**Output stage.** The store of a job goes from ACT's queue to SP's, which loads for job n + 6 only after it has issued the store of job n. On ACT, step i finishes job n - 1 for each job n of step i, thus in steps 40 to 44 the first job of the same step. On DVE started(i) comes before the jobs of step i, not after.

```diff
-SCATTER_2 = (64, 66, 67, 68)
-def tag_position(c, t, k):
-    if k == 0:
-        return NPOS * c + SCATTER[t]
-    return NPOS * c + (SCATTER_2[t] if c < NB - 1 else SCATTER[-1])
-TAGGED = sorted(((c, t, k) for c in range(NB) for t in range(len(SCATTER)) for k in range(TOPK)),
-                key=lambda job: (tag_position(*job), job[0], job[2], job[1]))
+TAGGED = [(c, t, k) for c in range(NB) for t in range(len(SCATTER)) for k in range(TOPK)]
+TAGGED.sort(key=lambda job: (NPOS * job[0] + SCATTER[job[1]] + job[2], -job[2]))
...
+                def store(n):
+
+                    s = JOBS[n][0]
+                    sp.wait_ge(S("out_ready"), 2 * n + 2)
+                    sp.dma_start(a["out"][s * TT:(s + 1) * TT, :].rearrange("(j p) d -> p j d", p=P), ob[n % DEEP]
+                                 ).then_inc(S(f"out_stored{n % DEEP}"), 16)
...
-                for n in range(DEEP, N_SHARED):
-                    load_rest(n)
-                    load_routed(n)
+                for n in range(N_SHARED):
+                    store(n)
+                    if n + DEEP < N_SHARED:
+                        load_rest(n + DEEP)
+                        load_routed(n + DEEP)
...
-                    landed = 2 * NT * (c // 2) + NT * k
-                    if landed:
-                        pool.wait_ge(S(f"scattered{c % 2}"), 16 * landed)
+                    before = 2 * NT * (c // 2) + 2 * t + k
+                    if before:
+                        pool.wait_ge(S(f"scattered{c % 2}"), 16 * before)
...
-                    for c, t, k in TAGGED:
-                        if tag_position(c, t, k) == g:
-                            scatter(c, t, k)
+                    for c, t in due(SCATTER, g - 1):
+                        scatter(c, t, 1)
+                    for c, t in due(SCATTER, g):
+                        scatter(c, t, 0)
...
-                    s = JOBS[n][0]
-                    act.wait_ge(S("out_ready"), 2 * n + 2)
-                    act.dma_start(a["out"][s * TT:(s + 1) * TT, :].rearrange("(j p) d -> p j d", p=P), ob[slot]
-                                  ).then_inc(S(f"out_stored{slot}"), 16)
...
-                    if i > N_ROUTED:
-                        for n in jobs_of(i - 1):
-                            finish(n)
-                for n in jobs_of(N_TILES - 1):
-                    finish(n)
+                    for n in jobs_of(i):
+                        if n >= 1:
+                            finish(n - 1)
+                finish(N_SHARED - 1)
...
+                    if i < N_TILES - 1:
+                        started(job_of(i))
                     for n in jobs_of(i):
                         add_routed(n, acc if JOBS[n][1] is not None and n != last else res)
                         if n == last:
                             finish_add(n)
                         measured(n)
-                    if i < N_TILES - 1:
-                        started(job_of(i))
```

+===+

* **What to work on**
The expected result is every record above, duplicated exactly.

* **Solution**
**Output stage.** The store of a job goes from ACT's queue to SP's, which loads for job n + 6 only after it has issued the store of job n. On ACT, step i finishes job n - 1 for each job n of step i, thus in steps 40 to 44 the first job of the same step. On DVE started(i) comes before the jobs of step i, not after.

```diff
-SCATTER_2 = (64, 66, 67, 68)
-def tag_position(c, t, k):
-    if k == 0:
-        return NPOS * c + SCATTER[t]
-    return NPOS * c + (SCATTER_2[t] if c < NB - 1 else SCATTER[-1])
-TAGGED = sorted(((c, t, k) for c in range(NB) for t in range(len(SCATTER)) for k in range(TOPK)),
-                key=lambda job: (tag_position(*job), job[0], job[2], job[1]))
+TAGGED = [(c, t, k) for c in range(NB) for t in range(len(SCATTER)) for k in range(TOPK)]
+TAGGED.sort(key=lambda job: (NPOS * job[0] + SCATTER[job[1]] + job[2], -job[2]))
...
+                def store(n):
+
+                    s = JOBS[n][0]
+                    sp.wait_ge(S("out_ready"), 2 * n + 2)
+                    sp.dma_start(a["out"][s * TT:(s + 1) * TT, :].rearrange("(j p) d -> p j d", p=P), ob[n % DEEP]
+                                 ).then_inc(S(f"out_stored{n % DEEP}"), 16)
...
-                for n in range(DEEP, N_SHARED):
-                    load_rest(n)
-                    load_routed(n)
+                for n in range(N_SHARED):
+                    store(n)
+                    if n + DEEP < N_SHARED:
+                        load_rest(n + DEEP)
+                        load_routed(n + DEEP)
...
-                    landed = 2 * NT * (c // 2) + NT * k
-                    if landed:
-                        pool.wait_ge(S(f"scattered{c % 2}"), 16 * landed)
+                    before = 2 * NT * (c // 2) + 2 * t + k
+                    if before:
+                        pool.wait_ge(S(f"scattered{c % 2}"), 16 * before)
...
-                    for c, t, k in TAGGED:
-                        if tag_position(c, t, k) == g:
-                            scatter(c, t, k)
+                    for c, t in due(SCATTER, g - 1):
+                        scatter(c, t, 1)
+                    for c, t in due(SCATTER, g):
+                        scatter(c, t, 0)
...
-                    s = JOBS[n][0]
-                    act.wait_ge(S("out_ready"), 2 * n + 2)
-                    act.dma_start(a["out"][s * TT:(s + 1) * TT, :].rearrange("(j p) d -> p j d", p=P), ob[slot]
-                                  ).then_inc(S(f"out_stored{slot}"), 16)
...
-                    if i > N_ROUTED:
-                        for n in jobs_of(i - 1):
-                            finish(n)
-                for n in jobs_of(N_TILES - 1):
-                    finish(n)
+                    for n in jobs_of(i):
+                        if n >= 1:
+                            finish(n - 1)
+                finish(N_SHARED - 1)
...
+                    if i < N_TILES - 1:
+                        started(job_of(i))
                     for n in jobs_of(i):
                         add_routed(n, acc if JOBS[n][1] is not None and n != last else res)
                         if n == last:
                             finish_add(n)
                         measured(n)
-                    if i < N_TILES - 1:
-                        started(job_of(i))
```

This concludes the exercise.